• What to do: Here are the records. Write out exactly the lines between the one holding "for c in (2" and the one holding "adds_through(SPB - 2) + APS)", inclusive.

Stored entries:
————————
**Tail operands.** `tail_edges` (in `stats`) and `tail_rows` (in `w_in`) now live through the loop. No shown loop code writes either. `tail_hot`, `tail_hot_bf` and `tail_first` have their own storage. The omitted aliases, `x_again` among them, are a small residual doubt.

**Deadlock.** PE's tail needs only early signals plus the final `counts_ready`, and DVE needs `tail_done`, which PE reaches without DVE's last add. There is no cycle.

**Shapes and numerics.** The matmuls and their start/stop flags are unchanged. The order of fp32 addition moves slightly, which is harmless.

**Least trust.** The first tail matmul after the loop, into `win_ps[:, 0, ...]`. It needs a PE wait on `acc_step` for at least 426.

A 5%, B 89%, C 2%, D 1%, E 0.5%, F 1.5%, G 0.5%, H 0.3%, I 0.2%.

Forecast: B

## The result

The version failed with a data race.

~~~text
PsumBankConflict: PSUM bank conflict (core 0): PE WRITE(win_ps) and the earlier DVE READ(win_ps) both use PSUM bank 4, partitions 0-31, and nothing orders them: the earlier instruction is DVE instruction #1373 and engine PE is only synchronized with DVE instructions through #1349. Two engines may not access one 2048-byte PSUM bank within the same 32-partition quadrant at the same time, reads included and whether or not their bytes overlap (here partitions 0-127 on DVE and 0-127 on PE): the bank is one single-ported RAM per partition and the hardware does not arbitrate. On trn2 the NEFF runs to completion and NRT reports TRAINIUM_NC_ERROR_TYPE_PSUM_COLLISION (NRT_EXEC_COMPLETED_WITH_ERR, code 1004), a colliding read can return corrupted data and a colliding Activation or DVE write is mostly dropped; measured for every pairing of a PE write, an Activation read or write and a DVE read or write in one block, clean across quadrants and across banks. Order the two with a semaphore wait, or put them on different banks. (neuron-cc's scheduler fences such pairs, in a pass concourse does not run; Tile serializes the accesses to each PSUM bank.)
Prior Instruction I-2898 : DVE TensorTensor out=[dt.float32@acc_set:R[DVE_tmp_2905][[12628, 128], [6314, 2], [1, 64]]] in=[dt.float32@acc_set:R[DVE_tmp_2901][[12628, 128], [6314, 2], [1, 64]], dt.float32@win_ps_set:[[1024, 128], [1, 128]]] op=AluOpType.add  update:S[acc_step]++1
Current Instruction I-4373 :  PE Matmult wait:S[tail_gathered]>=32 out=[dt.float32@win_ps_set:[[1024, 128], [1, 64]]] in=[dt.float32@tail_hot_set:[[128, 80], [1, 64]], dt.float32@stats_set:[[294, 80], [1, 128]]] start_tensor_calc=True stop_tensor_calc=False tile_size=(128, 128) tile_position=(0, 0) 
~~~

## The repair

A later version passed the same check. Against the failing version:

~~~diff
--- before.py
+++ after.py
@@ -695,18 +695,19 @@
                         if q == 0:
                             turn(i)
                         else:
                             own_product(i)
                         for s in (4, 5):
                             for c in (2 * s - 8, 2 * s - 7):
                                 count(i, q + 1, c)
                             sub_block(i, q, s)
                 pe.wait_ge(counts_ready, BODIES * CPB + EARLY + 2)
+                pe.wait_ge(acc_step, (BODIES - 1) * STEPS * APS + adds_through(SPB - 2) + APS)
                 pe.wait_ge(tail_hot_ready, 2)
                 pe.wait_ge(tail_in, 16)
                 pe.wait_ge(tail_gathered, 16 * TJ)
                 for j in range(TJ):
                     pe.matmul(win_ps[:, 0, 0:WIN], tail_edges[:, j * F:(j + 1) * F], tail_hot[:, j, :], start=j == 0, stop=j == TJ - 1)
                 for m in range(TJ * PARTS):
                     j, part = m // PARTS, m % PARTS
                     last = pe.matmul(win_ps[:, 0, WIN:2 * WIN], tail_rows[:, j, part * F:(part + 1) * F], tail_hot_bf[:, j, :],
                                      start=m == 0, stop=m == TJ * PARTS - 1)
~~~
————————
• Result:
                             for c in (2 * s - 8, 2 * s - 7):
                                 count(i, q + 1, c)
                             sub_block(i, q, s)
                 pe.wait_ge(counts_ready, BODIES * CPB + EARLY + 2)
+                pe.wait_ge(acc_step, (BODIES - 1) * STEPS * APS + adds_through(SPB - 2) + APS)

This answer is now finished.